千机匣展开身前,唐无琛断然扣动机簧,弩匣出口寒星接连,随后数枚弹丸飞来,枪身带出风割如刀,弹丸碎裂炸出绿液泼落。蚀肌腐骨,毛皮纷离,便是裴桓有护身气劲也不敢不躲,正自挪移时右腿伤处扯出一阵剧痛,下盘一晃露出空门。唐无琛瞧中时机,右手指尖控弦陡转,左手回揽,泥土中骤然翻出一条接一条荆棘似的物件,宛如灵蛇似缠住裴桓脚腕。裴桓受它们阻碍,一时动弹不得,右肩刹那间一阵火燎般的疼痛再提不动玄铁枪。侧首一视,一支墨黑的长羽铁箭透肩而过,他既未听闻动静,亦未见其行迹。

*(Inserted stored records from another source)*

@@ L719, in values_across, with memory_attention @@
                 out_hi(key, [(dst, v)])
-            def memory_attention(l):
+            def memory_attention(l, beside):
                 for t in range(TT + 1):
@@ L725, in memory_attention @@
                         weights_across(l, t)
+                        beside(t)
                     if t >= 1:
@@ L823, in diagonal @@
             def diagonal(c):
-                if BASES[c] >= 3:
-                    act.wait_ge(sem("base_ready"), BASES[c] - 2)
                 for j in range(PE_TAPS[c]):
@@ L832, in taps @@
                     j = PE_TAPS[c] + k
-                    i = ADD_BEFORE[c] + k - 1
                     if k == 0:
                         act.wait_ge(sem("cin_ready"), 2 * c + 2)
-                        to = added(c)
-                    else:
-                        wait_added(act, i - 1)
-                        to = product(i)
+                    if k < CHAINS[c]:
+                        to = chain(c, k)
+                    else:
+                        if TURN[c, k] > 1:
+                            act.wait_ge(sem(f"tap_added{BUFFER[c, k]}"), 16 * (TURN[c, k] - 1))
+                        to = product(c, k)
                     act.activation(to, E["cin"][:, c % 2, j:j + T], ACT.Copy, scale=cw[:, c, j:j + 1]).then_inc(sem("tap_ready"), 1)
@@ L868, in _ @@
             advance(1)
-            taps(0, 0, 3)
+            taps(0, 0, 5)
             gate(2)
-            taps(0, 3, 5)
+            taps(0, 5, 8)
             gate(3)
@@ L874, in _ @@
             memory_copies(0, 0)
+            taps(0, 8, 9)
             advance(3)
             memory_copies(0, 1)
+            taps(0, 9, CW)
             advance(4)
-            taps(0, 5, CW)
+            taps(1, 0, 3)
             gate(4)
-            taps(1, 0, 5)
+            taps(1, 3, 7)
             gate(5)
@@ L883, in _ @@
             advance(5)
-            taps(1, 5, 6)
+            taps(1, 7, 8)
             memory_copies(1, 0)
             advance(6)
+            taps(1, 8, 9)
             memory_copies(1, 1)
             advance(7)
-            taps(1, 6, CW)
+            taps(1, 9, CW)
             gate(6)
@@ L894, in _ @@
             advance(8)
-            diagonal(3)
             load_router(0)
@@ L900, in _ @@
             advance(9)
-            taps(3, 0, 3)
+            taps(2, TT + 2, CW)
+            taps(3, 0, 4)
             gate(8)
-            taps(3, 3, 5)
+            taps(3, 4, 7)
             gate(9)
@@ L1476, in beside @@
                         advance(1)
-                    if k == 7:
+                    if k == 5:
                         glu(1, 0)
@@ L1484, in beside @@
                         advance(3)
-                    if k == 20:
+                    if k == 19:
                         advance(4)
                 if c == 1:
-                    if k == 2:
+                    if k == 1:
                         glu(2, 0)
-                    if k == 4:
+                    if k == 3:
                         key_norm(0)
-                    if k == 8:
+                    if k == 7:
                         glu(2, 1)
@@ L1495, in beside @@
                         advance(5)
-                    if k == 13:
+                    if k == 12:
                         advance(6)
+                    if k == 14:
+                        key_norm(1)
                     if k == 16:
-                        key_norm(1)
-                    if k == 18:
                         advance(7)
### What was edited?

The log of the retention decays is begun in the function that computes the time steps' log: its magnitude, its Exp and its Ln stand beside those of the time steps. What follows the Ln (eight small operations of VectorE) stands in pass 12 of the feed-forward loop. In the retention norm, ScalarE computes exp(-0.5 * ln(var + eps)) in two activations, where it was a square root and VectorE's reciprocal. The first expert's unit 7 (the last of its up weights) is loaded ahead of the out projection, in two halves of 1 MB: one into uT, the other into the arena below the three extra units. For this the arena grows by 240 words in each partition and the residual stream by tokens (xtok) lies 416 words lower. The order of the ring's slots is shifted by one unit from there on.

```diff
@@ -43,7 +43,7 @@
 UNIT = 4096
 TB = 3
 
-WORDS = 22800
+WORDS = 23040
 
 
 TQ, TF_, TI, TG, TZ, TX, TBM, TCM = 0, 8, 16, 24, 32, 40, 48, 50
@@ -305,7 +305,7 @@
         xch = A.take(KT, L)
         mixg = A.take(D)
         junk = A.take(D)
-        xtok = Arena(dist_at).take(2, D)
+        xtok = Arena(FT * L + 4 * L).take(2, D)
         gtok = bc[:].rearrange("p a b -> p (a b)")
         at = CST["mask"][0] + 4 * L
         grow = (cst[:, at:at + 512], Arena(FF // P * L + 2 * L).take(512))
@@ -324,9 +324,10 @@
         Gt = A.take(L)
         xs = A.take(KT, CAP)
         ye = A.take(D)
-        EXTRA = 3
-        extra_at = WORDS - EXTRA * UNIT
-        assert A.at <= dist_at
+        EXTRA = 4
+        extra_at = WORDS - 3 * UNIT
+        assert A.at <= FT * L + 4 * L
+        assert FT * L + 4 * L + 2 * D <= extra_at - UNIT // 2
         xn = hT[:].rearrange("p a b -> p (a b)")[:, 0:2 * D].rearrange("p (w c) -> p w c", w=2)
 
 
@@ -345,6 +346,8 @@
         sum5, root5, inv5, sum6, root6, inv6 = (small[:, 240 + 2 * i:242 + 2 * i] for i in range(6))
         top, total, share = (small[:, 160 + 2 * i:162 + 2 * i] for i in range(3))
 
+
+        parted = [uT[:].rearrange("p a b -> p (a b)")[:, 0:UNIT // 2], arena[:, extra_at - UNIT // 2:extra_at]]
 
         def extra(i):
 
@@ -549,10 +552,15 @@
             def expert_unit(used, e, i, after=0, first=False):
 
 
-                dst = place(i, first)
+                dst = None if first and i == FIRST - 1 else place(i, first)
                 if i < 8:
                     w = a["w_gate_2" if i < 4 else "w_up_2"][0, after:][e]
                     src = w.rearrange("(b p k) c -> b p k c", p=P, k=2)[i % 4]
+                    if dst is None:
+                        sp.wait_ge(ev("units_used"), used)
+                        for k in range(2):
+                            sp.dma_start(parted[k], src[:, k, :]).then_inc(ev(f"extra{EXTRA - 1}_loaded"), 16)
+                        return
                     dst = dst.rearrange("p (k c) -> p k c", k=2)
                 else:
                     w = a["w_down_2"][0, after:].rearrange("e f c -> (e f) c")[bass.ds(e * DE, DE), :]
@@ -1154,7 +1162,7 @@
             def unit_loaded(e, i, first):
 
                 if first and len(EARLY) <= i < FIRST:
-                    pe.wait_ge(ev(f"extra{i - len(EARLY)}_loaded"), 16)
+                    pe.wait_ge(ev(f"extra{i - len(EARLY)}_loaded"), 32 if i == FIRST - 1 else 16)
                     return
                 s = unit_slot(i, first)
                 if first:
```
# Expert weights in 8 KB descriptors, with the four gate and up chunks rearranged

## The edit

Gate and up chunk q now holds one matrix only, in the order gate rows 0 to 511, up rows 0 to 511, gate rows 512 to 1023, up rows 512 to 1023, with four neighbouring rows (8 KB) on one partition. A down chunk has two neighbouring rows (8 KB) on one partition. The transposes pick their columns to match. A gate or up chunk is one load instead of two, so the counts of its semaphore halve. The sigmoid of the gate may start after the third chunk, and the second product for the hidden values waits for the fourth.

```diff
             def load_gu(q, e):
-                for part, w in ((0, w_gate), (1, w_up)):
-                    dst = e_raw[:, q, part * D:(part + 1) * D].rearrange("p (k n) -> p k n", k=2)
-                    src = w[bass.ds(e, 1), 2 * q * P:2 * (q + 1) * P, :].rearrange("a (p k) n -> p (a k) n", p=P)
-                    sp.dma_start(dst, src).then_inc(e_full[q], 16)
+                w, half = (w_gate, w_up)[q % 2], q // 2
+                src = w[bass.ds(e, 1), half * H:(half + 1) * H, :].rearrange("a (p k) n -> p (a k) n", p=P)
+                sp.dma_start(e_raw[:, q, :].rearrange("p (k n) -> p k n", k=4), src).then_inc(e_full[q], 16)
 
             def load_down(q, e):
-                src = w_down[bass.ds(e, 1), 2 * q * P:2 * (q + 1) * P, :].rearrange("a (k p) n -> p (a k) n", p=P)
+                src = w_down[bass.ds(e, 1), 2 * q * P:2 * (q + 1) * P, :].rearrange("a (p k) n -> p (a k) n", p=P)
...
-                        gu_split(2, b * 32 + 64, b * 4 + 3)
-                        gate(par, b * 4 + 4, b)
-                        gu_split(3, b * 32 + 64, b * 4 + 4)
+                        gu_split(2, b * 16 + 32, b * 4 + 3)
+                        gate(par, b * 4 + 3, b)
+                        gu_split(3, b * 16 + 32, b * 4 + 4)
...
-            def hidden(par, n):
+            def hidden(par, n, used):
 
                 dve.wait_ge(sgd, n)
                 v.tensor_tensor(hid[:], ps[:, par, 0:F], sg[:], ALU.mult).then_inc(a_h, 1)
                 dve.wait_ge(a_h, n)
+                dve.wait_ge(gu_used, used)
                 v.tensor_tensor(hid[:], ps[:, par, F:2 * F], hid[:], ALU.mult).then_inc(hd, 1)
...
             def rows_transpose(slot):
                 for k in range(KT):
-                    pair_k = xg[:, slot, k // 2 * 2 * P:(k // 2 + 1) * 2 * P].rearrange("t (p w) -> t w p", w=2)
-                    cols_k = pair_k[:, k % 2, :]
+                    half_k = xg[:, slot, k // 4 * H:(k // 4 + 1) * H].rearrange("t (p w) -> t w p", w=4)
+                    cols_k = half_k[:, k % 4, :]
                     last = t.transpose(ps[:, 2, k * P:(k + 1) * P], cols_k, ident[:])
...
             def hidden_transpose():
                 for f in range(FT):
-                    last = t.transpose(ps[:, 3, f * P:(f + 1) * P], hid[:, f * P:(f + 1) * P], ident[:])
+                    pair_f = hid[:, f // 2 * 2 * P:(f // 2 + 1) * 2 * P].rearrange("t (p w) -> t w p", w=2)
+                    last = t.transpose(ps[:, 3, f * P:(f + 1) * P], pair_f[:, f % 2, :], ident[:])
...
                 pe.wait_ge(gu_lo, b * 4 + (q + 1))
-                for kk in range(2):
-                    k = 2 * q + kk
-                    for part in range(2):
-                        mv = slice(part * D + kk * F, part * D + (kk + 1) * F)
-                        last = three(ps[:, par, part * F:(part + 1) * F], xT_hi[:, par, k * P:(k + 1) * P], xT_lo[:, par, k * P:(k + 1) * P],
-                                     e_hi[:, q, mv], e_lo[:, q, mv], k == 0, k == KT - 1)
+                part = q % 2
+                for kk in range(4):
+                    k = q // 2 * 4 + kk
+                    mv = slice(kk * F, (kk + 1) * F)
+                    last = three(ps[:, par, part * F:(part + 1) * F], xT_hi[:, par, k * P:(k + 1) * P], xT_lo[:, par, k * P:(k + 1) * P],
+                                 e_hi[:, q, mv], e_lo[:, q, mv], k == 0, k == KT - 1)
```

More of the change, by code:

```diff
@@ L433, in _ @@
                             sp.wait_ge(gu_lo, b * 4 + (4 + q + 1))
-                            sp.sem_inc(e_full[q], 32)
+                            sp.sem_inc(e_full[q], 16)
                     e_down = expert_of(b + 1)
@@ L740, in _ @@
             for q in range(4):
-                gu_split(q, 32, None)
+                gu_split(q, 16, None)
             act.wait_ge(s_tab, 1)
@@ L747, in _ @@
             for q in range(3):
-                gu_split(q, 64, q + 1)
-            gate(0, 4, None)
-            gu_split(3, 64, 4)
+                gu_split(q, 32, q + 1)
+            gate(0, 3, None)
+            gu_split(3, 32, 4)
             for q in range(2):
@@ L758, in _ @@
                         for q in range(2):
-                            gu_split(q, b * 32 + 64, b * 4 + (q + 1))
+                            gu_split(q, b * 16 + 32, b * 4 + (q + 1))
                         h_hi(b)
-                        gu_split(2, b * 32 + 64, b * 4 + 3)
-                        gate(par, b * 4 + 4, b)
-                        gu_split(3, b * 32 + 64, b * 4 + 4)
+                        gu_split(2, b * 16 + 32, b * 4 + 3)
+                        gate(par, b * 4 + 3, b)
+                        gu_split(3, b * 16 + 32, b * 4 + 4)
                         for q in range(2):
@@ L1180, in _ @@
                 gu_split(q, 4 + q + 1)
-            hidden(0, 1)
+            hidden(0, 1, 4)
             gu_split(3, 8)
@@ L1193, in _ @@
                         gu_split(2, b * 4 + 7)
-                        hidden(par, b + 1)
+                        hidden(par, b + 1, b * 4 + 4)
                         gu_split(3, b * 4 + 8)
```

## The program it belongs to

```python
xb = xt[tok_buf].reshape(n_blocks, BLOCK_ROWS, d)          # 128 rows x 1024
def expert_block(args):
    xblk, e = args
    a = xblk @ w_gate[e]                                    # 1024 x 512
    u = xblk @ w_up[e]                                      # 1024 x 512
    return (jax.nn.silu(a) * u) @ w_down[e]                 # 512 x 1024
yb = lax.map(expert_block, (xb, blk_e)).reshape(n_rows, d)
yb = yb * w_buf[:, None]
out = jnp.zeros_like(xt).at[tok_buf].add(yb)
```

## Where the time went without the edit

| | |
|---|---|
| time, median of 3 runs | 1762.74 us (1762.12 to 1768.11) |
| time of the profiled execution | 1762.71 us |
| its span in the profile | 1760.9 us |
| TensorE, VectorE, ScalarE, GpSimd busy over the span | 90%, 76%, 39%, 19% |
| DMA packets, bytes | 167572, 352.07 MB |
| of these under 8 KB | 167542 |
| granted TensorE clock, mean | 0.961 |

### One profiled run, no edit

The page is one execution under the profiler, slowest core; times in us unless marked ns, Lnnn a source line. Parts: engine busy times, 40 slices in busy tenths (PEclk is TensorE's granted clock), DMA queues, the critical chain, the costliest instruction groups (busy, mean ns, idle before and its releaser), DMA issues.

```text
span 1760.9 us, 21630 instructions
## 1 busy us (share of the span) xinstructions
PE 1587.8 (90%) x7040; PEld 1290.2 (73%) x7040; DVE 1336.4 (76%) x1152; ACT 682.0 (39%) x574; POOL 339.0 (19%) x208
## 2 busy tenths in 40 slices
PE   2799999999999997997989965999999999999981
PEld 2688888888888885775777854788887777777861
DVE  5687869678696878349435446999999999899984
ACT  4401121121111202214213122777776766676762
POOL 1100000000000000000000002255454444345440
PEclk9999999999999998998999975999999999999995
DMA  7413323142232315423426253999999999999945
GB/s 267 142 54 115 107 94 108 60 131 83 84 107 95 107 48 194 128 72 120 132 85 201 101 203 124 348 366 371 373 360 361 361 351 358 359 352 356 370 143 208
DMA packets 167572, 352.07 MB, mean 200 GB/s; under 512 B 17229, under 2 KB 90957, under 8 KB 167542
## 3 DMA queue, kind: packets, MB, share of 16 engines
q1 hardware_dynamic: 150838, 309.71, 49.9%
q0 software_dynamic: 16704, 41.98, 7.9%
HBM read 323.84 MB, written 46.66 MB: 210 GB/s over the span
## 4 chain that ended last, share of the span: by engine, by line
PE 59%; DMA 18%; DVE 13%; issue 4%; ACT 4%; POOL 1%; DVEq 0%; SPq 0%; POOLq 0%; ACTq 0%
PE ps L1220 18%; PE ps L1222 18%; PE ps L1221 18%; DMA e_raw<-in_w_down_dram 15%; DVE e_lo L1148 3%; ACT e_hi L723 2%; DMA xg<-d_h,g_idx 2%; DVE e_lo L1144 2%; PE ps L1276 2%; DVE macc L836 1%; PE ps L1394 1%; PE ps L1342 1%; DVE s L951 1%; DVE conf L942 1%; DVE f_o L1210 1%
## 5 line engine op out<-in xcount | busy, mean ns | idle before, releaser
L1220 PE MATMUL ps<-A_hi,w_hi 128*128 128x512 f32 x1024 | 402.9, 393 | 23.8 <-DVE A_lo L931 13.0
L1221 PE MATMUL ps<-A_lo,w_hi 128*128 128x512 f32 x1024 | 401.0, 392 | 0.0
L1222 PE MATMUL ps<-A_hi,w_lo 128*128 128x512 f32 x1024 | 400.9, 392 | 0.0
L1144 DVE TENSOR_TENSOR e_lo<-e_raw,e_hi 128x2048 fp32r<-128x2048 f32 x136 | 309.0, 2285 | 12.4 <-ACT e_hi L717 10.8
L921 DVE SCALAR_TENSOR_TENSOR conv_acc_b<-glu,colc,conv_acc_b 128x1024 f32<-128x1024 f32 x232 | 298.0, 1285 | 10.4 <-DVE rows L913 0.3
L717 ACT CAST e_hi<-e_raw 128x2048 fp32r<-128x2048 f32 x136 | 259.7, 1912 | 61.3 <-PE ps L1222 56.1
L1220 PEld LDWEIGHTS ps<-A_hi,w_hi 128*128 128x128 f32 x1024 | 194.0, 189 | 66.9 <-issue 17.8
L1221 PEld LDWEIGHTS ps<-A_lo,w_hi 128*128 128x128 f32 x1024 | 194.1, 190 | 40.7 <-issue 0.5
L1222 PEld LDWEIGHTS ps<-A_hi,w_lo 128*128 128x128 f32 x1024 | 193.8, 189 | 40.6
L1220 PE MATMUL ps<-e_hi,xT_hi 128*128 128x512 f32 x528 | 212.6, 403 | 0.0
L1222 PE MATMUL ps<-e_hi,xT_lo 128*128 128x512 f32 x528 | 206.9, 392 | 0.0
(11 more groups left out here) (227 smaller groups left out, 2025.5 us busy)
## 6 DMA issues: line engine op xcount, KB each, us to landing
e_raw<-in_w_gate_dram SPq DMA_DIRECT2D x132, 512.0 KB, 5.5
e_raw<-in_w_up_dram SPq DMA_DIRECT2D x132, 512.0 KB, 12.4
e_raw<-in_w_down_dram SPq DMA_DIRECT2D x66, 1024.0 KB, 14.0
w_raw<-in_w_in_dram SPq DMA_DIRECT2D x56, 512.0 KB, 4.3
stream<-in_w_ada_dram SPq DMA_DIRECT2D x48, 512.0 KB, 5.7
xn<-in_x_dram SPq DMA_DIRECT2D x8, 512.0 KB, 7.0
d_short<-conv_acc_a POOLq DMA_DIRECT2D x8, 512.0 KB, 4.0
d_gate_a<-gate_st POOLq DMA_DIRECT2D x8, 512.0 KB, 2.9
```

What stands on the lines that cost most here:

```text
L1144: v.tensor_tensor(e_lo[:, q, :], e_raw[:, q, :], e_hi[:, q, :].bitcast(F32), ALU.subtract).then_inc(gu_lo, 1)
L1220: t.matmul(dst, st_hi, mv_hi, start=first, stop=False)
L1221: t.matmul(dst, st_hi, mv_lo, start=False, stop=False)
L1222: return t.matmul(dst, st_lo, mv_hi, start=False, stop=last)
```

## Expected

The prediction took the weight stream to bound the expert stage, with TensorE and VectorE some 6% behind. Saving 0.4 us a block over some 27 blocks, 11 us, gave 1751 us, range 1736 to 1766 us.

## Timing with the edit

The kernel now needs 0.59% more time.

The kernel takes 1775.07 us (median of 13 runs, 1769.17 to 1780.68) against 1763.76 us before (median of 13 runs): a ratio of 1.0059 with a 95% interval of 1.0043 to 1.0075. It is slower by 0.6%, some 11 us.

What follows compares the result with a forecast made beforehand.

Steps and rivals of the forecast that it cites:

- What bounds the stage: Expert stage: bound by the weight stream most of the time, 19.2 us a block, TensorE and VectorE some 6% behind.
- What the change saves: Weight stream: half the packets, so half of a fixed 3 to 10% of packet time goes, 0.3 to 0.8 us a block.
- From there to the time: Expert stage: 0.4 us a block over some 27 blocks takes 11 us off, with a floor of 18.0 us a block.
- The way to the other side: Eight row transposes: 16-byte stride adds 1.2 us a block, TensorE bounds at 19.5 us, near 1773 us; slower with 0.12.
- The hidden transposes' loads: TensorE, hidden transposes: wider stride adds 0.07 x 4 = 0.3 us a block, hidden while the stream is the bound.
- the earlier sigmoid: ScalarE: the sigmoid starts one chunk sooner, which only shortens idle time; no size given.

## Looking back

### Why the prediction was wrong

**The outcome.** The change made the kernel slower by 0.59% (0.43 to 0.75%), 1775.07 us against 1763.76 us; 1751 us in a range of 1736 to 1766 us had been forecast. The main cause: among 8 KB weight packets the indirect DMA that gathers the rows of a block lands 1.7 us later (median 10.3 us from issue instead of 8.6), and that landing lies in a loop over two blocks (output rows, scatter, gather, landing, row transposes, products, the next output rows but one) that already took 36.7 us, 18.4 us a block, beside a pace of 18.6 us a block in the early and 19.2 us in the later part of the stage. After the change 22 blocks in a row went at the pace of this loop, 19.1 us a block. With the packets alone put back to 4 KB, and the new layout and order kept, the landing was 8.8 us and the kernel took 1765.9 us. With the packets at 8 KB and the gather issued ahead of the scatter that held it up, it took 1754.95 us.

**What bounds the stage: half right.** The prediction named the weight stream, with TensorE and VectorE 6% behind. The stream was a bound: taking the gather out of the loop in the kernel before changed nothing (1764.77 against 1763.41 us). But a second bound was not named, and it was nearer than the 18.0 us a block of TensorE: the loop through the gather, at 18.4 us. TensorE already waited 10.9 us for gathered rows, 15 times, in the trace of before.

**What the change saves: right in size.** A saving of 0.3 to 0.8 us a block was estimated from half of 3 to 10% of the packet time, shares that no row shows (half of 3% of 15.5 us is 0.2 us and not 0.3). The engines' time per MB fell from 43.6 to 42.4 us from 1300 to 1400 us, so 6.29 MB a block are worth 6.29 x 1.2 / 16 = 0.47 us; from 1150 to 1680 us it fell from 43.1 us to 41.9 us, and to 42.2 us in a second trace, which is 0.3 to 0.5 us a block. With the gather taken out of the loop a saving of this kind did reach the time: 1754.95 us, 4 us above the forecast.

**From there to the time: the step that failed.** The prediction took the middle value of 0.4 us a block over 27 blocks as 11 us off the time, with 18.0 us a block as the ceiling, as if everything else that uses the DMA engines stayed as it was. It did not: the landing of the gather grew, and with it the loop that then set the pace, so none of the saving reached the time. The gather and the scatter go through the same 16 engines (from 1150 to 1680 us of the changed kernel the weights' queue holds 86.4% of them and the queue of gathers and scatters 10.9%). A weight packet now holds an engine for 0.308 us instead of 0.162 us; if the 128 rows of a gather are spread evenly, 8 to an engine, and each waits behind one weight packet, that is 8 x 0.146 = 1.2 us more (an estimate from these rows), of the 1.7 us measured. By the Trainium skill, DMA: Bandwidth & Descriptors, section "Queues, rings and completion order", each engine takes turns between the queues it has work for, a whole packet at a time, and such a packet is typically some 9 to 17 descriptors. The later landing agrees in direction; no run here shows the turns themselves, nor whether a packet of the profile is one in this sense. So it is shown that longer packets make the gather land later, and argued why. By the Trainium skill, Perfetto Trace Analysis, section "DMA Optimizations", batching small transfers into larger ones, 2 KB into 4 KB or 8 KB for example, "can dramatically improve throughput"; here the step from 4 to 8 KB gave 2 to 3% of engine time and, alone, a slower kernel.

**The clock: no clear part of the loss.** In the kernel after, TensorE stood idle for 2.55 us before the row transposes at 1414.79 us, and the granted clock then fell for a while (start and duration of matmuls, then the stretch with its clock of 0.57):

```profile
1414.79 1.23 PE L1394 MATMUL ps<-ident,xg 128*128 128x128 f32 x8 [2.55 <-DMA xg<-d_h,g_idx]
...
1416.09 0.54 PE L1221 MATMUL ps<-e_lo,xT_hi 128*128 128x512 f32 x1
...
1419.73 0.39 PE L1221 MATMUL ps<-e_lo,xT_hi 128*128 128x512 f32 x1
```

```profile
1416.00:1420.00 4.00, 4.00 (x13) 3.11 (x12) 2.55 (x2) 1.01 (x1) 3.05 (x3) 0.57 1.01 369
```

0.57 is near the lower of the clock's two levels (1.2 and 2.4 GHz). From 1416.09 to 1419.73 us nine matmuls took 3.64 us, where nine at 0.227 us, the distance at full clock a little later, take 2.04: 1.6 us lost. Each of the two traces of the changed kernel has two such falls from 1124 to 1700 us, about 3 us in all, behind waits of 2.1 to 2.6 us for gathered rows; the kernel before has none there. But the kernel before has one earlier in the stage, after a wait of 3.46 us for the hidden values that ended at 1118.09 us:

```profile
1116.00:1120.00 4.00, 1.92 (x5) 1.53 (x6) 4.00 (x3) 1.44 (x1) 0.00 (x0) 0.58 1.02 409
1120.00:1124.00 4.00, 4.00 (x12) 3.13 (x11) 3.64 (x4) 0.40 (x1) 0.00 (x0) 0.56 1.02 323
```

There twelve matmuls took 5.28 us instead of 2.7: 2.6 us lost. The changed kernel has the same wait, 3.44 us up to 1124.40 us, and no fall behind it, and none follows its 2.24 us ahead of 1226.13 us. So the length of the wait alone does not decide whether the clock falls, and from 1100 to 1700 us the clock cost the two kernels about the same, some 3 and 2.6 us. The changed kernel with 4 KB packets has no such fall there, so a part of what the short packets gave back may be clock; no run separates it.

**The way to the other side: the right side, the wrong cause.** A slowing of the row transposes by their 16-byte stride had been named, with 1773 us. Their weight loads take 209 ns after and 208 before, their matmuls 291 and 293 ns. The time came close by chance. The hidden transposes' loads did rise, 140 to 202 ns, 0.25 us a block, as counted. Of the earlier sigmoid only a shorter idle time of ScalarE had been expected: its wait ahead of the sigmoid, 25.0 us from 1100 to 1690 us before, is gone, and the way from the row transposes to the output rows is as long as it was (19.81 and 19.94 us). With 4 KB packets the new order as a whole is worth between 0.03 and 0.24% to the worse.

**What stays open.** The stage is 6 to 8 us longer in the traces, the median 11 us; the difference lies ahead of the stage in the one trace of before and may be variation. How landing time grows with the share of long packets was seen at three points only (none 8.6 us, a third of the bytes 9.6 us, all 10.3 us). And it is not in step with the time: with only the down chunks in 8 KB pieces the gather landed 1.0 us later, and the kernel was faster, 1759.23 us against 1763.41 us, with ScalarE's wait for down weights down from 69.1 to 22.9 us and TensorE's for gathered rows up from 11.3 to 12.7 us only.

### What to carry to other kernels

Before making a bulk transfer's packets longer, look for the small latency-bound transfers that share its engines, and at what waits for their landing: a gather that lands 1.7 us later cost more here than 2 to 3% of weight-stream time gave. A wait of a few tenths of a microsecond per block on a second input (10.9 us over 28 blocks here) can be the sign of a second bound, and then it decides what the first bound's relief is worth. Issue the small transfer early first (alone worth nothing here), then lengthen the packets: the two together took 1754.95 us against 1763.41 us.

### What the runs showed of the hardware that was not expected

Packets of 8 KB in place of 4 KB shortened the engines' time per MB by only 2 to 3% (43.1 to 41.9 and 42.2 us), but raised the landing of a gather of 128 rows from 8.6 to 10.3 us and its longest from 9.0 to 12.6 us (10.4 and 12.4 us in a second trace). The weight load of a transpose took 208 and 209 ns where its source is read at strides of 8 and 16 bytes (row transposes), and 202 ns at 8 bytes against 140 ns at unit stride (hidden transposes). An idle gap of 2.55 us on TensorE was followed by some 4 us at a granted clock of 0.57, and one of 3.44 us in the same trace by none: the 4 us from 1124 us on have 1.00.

“追命无声……”裴桓面色灰白,却冷冷一哼似是自语一般道:
“终于领教了……”
唐无琛目光紧随于他,裴桓右臂受创,招式顿时停滞,他手中捻着一枚指顶大小的浑圆事物,快如闪电般弹射向对方颈项。
晶莹瑰丽如珍珠似的光芒,触及肌肤登时消泯,裴桓只觉得似乎有一小滴冰凉的水珠落在颈侧。不一会儿怪异的暖流自丹田升起,徐徐周流四肢百骸,如沐浴和煦柔媚的春风般舒适。但随着暖流的扩散,全身运转的真气开始一步步地……
停滞,消弭。
好似全身力气被抽走了一般,裴桓站立不住,不由跪倒在地面。明明是如此惬意的觉知,却让森然寒意不断在心头扩散。暖流渐次吞噬着全部力量,一分不剩,他曾有仿佛的经历,虽然有些不同……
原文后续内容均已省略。